Qodo also has a memtable category collapse — per-category MRR@10 of 0.050, essentially no better than random on memtable intent queries. Jina covers that category at 0.411, and mxbai at 0.411 as well. Aggregate MRR@10 masks this: qodo compensates with wal (0.633) and cache (0.700) wins that happen to balance the memtable zero. A Local default with a quiet category-level blind spot is a product risk; a Local default that degrades gracefully across categories is not.

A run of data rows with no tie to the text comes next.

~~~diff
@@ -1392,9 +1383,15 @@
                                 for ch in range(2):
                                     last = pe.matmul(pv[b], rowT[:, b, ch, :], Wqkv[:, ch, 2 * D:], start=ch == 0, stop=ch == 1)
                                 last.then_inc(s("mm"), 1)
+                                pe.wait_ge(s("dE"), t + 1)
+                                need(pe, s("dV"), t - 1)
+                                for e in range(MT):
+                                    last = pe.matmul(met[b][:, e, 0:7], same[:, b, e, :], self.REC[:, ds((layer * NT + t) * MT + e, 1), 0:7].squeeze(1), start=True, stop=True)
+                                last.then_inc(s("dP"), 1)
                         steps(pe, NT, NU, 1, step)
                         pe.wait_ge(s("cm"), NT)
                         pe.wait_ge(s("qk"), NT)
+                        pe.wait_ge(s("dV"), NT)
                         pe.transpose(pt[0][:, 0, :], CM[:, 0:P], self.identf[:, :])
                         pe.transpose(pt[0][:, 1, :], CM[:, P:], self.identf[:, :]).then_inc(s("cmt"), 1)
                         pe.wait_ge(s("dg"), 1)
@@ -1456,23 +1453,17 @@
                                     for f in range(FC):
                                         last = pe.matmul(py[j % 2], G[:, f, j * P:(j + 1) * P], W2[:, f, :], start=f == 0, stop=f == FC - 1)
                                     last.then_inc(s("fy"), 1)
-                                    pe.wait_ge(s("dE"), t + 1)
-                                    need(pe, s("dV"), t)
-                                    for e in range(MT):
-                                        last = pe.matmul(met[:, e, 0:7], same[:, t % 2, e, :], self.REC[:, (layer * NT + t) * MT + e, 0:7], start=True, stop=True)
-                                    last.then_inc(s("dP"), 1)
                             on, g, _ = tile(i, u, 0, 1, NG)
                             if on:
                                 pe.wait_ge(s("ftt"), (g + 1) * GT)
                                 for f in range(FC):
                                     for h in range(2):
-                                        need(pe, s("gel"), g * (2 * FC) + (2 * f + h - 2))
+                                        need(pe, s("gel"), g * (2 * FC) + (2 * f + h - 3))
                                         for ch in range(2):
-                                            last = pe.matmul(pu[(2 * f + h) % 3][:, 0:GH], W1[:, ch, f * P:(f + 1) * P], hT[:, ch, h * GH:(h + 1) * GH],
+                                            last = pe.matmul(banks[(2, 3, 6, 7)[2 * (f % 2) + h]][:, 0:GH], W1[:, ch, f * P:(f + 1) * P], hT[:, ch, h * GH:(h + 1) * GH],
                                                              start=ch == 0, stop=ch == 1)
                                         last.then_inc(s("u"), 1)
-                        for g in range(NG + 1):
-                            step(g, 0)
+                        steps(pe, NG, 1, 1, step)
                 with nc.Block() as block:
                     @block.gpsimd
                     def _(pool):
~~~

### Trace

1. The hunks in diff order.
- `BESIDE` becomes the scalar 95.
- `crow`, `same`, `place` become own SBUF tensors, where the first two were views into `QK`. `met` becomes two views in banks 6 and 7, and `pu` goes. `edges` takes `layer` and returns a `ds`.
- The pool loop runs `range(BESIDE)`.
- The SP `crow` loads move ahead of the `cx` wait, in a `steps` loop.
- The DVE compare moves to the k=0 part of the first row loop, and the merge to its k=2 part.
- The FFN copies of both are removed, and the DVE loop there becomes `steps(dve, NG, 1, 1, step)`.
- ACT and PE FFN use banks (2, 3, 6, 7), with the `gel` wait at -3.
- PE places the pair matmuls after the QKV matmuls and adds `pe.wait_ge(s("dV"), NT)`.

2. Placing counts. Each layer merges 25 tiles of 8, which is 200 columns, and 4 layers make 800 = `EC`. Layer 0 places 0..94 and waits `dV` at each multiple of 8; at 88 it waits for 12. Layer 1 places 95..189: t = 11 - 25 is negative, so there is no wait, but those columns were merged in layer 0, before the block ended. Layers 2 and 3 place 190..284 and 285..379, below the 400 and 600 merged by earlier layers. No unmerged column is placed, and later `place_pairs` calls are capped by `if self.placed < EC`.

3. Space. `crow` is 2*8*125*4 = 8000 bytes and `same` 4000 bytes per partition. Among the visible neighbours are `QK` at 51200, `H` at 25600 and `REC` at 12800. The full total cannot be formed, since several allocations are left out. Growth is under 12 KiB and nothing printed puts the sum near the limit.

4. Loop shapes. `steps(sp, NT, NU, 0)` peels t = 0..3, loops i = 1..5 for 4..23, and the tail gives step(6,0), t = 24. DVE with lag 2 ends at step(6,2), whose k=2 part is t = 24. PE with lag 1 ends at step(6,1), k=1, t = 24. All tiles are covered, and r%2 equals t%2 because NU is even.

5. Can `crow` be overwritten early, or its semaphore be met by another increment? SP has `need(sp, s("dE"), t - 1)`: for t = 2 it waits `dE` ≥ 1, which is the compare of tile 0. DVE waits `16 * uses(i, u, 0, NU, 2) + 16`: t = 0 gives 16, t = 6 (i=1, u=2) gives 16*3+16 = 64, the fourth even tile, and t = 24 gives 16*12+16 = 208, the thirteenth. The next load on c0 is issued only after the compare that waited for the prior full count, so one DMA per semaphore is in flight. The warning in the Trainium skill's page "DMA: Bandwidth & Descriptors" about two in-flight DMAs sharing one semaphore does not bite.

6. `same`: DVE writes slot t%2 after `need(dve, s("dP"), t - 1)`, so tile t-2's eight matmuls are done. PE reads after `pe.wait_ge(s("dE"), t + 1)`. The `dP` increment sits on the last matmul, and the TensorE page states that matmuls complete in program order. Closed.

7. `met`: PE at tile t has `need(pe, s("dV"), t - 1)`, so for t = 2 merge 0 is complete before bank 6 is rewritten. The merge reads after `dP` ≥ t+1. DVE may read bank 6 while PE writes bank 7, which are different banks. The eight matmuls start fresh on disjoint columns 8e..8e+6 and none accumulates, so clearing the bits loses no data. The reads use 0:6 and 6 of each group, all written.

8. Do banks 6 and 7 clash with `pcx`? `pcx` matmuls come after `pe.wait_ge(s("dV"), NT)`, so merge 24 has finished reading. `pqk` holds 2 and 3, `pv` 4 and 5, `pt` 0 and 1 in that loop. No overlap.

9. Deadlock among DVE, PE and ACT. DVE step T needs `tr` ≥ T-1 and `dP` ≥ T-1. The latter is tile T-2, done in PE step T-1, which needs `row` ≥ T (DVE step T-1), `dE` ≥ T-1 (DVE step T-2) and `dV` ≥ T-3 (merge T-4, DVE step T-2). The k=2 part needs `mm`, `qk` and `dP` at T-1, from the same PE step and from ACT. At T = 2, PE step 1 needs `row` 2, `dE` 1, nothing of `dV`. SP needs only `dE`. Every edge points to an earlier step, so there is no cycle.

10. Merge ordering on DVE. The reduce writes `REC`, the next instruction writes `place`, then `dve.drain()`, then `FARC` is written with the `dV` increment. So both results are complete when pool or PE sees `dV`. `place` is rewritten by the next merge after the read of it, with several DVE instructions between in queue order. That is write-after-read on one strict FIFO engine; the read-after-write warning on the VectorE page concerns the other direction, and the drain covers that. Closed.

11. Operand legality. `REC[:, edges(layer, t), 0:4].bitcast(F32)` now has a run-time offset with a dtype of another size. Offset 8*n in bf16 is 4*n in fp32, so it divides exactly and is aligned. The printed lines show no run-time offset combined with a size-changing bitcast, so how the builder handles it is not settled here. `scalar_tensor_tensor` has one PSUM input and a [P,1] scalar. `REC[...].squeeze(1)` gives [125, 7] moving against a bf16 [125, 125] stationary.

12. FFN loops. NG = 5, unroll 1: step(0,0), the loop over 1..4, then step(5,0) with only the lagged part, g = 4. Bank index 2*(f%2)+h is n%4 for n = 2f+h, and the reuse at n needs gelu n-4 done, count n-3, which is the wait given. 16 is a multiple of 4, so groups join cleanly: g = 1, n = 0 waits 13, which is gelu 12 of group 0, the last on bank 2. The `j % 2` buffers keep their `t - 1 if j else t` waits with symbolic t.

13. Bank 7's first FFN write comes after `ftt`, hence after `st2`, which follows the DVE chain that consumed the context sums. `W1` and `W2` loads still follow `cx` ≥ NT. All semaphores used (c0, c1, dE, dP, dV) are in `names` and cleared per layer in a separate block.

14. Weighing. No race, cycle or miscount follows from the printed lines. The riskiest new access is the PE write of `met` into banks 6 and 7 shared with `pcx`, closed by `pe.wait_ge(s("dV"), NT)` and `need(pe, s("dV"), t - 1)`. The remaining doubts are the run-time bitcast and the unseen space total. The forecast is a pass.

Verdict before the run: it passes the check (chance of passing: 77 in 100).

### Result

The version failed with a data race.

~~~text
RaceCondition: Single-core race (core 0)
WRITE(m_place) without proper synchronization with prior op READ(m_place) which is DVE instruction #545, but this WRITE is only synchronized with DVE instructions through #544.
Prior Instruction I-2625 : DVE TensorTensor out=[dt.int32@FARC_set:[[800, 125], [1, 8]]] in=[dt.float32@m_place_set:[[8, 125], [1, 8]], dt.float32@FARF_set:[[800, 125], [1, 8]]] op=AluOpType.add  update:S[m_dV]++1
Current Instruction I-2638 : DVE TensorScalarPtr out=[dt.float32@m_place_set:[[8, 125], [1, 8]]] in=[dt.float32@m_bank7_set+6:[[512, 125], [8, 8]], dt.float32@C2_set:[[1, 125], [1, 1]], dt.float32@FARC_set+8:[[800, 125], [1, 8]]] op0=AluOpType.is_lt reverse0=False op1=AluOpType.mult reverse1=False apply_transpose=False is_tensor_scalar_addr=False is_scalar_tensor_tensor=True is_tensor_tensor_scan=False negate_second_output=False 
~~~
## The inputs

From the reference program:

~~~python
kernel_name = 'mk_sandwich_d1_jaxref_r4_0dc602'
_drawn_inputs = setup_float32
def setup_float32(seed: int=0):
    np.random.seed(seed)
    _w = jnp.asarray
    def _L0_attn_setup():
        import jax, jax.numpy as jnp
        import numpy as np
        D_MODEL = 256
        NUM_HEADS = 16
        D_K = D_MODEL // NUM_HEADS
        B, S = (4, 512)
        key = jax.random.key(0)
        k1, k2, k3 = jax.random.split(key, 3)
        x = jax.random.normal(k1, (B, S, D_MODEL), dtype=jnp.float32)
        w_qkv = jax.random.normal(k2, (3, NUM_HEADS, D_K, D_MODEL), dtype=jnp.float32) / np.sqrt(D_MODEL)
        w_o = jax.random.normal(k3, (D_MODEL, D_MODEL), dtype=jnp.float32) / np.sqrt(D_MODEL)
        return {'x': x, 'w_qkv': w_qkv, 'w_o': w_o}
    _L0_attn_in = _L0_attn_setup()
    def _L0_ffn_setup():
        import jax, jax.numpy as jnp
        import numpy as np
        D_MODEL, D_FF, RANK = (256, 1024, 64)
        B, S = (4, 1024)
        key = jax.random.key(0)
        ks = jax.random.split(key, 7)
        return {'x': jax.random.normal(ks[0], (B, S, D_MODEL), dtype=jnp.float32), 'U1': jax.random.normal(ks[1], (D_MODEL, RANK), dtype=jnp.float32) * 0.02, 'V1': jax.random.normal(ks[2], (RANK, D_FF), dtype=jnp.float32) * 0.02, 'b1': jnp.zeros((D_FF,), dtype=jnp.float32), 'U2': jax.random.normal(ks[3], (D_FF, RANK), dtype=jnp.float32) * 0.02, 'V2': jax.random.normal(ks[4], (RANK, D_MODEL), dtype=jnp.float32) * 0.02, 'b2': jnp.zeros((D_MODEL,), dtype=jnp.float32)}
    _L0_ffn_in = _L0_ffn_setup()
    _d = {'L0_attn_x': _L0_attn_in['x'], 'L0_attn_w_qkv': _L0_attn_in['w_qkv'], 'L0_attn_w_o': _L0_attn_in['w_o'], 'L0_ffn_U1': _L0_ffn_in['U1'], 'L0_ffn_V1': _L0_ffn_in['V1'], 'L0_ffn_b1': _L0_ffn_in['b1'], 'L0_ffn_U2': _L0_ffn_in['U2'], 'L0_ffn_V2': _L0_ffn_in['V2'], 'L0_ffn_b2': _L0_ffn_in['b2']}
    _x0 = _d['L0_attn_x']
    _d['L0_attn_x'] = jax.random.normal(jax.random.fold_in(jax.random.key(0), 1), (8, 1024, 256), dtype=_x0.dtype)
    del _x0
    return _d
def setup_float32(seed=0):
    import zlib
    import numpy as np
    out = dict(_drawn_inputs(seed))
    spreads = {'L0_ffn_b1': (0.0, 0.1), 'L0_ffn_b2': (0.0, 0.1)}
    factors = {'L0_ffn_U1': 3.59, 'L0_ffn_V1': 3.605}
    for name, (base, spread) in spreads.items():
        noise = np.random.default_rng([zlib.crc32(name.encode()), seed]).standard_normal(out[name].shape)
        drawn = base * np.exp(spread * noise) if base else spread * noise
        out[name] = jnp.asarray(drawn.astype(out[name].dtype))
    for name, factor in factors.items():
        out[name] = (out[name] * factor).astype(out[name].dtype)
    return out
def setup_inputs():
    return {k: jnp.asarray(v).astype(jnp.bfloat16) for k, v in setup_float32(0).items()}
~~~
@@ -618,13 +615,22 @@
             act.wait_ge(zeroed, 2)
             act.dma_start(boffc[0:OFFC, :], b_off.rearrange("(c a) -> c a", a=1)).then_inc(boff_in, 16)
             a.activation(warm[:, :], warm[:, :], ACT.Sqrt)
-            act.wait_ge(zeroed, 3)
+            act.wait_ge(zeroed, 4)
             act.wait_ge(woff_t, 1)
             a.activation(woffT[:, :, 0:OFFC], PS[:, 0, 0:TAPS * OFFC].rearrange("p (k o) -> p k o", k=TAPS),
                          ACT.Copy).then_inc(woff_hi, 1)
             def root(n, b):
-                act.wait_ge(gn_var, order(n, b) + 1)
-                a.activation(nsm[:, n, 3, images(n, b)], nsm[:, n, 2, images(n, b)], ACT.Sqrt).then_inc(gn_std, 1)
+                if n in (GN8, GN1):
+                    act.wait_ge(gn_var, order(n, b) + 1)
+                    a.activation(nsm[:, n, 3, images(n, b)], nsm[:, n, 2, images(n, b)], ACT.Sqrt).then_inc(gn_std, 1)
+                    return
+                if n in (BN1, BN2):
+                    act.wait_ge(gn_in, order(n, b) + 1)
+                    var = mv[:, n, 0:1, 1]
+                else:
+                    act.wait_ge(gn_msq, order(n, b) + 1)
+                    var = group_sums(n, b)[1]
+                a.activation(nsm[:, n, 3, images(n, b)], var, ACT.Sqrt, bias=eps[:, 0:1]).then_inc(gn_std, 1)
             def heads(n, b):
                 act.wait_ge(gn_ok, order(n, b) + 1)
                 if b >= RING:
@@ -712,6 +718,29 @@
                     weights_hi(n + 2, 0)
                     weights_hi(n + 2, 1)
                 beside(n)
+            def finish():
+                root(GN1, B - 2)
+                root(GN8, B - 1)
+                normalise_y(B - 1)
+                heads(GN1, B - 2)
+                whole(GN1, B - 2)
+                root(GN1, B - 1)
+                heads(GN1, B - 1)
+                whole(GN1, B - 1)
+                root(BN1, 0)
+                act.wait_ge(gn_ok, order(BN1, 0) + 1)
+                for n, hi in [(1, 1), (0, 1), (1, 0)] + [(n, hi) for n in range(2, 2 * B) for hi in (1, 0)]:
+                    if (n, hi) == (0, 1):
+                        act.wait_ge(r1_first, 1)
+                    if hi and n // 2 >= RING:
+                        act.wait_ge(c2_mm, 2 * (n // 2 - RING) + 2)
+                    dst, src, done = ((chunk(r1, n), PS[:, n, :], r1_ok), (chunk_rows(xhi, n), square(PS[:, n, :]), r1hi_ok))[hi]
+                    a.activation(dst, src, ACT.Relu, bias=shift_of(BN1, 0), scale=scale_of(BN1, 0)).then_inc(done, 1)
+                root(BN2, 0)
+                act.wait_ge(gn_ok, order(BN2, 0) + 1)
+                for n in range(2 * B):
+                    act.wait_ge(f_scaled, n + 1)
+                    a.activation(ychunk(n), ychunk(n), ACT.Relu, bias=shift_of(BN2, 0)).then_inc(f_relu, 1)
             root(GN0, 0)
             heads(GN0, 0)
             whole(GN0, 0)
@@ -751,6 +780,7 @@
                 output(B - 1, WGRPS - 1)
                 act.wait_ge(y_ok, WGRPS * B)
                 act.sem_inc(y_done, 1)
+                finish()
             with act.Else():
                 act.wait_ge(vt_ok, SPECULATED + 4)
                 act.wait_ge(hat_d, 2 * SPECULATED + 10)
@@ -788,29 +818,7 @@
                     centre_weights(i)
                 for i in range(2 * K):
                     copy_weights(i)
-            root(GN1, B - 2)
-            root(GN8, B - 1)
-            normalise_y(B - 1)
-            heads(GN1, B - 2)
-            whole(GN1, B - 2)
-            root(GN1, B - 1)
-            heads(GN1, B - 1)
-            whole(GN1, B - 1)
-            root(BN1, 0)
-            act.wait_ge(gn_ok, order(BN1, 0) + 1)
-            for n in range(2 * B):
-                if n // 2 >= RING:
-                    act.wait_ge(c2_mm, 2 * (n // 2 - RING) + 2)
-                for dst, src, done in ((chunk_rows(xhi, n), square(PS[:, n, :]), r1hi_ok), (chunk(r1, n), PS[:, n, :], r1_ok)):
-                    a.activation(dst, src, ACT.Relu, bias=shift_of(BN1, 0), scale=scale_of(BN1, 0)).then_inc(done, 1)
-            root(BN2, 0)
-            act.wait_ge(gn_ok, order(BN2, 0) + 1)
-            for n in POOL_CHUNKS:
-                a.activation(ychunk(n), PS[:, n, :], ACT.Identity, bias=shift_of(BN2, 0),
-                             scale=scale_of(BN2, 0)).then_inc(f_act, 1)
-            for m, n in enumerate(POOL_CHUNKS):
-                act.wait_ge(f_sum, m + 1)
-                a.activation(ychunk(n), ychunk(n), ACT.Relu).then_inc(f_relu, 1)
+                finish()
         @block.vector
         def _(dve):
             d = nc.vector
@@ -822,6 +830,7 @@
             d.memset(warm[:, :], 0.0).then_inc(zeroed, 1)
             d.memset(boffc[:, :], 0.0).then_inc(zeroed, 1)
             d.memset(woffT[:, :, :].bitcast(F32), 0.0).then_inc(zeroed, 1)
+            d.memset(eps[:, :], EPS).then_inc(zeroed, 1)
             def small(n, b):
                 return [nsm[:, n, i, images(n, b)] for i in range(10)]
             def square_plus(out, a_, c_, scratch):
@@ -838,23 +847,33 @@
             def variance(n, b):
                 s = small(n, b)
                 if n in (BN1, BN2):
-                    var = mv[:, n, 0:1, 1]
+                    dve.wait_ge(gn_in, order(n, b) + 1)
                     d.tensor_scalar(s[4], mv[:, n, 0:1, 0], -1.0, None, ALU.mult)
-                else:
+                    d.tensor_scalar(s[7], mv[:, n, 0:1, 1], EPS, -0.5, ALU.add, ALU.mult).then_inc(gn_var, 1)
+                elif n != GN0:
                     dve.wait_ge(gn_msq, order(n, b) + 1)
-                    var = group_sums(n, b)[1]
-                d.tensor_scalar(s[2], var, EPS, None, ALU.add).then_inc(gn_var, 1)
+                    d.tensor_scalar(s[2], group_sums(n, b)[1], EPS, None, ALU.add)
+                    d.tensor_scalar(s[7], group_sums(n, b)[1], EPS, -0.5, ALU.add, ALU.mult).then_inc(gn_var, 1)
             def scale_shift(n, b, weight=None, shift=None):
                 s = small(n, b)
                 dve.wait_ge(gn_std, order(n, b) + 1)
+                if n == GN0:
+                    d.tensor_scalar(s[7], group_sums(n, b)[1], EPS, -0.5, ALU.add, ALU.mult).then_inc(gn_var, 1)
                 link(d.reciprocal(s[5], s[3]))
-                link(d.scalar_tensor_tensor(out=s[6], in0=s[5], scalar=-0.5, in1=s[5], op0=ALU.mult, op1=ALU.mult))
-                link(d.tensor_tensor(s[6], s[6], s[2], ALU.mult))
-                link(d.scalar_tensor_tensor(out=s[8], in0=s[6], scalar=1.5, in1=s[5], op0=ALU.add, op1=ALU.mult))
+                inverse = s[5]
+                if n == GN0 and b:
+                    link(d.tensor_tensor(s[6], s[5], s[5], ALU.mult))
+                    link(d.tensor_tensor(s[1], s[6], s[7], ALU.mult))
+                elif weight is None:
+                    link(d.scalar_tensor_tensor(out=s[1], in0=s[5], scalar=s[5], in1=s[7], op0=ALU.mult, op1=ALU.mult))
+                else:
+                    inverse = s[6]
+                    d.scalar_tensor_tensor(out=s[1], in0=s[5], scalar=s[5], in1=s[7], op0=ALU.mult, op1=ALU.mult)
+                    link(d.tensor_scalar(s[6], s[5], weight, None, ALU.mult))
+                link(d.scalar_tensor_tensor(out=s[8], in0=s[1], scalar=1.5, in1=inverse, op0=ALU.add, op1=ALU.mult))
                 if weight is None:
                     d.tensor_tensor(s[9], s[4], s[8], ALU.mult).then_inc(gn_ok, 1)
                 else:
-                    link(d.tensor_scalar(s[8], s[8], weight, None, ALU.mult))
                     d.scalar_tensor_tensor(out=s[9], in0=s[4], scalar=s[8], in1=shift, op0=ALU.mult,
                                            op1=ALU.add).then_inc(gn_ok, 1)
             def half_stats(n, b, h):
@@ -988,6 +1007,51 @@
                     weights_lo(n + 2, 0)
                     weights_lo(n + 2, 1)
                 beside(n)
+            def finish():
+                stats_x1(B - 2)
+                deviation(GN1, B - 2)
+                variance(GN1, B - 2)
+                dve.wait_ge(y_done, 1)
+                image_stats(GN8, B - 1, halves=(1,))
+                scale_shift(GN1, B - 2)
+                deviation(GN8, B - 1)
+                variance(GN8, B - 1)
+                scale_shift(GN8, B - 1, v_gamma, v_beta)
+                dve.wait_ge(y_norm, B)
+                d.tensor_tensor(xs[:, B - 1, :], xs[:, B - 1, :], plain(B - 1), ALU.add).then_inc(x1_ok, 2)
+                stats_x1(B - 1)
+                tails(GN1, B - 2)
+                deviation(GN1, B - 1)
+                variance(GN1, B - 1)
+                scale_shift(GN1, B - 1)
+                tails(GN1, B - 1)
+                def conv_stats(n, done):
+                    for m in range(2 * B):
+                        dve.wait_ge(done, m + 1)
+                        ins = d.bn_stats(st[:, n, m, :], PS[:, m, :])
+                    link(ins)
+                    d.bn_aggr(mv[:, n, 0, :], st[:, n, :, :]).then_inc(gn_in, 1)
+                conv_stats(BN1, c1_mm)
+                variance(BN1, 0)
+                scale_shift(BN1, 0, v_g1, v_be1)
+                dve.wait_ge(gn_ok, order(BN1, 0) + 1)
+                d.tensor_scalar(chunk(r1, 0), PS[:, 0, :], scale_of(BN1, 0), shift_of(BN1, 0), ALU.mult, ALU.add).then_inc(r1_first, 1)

nomic-embed-text:v1.5 dominated on no axis and collapsed on three (memtable 0.000, sstable 0.075, compaction 0.000). Out of contention. mxbai-embed-large was the runner-up — also-better on all three axes, but with a weaker adversarial delta (−0.326 vs jina’s −0.551) and a weaker memtable + cache per-category spread. Jina wins on calibration & category-balance jointly.

As of forge-api 0.8.2, POST /v1/embed {"mode":"local"} defaults to ollama/hf.co/second-state/jina-embeddings-v2-base-code-GGUF:Q4_0 at 768-dim. Existing tenants with HNSW sidecars from the previous 1536-dim default will need a wipe + re-embed to pick up the new dim — embedding-dimension validation (FG-34 EM2) refuses to mix dims in one sidecar by design.